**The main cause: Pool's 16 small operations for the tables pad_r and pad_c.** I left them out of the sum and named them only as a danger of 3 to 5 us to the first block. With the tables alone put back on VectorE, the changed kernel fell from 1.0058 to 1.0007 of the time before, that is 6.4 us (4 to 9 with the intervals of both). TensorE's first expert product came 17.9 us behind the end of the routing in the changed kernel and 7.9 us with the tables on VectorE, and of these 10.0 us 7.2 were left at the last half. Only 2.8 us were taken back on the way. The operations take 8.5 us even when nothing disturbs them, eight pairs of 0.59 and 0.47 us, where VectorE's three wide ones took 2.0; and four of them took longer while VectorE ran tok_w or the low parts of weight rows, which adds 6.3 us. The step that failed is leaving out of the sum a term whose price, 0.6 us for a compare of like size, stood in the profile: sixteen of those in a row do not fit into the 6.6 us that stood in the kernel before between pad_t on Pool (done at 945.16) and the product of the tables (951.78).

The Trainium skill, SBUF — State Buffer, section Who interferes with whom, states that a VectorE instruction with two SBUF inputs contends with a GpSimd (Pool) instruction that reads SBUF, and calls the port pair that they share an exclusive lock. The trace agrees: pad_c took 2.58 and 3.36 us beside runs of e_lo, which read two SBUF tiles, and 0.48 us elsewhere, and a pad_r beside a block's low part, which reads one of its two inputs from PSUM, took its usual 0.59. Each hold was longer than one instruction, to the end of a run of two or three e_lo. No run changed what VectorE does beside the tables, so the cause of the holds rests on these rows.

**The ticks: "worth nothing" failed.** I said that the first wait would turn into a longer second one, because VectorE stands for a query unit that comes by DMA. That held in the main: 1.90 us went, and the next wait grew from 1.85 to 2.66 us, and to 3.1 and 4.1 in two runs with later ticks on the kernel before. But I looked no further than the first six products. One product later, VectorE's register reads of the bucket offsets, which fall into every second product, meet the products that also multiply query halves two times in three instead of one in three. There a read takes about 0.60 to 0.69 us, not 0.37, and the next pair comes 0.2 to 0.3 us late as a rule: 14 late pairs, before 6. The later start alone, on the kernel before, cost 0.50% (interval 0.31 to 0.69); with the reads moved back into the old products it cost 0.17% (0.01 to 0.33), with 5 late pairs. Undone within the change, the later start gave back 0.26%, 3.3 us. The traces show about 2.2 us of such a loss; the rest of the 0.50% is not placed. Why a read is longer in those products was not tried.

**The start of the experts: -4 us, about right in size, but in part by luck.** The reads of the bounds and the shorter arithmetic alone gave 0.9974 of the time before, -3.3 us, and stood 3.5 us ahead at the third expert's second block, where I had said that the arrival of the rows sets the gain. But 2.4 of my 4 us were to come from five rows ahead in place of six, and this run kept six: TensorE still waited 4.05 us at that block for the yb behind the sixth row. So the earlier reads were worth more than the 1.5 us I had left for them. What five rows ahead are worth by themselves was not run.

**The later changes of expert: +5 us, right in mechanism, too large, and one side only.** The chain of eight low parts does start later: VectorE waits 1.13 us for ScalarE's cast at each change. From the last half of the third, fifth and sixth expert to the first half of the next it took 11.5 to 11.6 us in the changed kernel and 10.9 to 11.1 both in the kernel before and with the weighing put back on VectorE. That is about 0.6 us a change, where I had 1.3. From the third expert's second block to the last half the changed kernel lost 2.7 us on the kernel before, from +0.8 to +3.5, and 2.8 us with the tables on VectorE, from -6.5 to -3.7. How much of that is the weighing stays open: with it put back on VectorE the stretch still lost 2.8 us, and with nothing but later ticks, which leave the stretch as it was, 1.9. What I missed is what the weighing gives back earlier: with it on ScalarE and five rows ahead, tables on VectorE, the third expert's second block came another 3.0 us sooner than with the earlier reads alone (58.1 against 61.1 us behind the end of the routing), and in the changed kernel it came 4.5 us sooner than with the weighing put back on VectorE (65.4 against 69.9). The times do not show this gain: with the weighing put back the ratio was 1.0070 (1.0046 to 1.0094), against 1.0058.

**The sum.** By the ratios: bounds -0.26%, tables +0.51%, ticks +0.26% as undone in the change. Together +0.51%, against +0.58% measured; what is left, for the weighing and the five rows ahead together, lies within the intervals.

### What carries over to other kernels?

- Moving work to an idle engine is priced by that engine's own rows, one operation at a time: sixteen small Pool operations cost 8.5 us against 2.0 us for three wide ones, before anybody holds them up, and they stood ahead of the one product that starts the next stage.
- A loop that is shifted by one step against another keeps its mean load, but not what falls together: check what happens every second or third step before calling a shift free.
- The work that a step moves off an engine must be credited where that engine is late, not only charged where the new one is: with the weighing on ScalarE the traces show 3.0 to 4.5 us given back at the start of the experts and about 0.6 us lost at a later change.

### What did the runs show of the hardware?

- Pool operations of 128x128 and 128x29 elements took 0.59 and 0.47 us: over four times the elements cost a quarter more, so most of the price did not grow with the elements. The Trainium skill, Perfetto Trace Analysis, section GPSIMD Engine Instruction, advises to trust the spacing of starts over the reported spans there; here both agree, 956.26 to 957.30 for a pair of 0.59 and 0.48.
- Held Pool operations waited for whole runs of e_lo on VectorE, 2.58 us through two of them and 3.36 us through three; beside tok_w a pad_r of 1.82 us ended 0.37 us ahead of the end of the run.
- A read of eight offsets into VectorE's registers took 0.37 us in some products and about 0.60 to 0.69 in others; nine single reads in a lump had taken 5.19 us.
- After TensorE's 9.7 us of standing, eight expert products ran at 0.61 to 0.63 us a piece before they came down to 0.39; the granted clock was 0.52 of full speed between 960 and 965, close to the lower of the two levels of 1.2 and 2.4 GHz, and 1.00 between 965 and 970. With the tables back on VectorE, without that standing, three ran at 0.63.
*-*-*
- _Assignment_: Pull out each line of the listing that holds the string "products".

- _Response below_:
**The ticks: "worth nothing" failed.** I said that the first wait would turn into a longer second one, because VectorE stands for a query unit that comes by DMA. That held in the main: 1.90 us went, and the next wait grew from 1.85 to 2.66 us, and to 3.1 and 4.1 in two runs with later ticks on the kernel before. But I looked no further than the first six products. One product later, VectorE's register reads of the bucket offsets, which fall into every second product, meet the products that also multiply query halves two times in three instead of one in three. There a read takes about 0.60 to 0.69 us, not 0.37, and the next pair comes 0.2 to 0.3 us late as a rule: 14 late pairs, before 6. The later start alone, on the kernel before, cost 0.50% (interval 0.31 to 0.69); with the reads moved back into the old products it cost 0.17% (0.01 to 0.33), with 5 late pairs. Undone within the change, the later start gave back 0.26%, 3.3 us. The traces show about 2.2 us of such a loss; the rest of the 0.50% is not placed. Why a read is longer in those products was not tried.
- A read of eight offsets into VectorE's registers took 0.37 us in some products and about 0.60 to 0.69 in others; nine single reads in a lump had taken 5.19 us.
- After TensorE's 9.7 us of standing, eight expert products ran at 0.61 to 0.63 us a piece before they came down to 0.39; the granted clock was 0.52 of full speed between 960 and 965, close to the lower of the two levels of 1.2 and 2.4 GHz, and 1.00 between 965 and 970. With the tables back on VectorE, without that standing, three ran at 0.63.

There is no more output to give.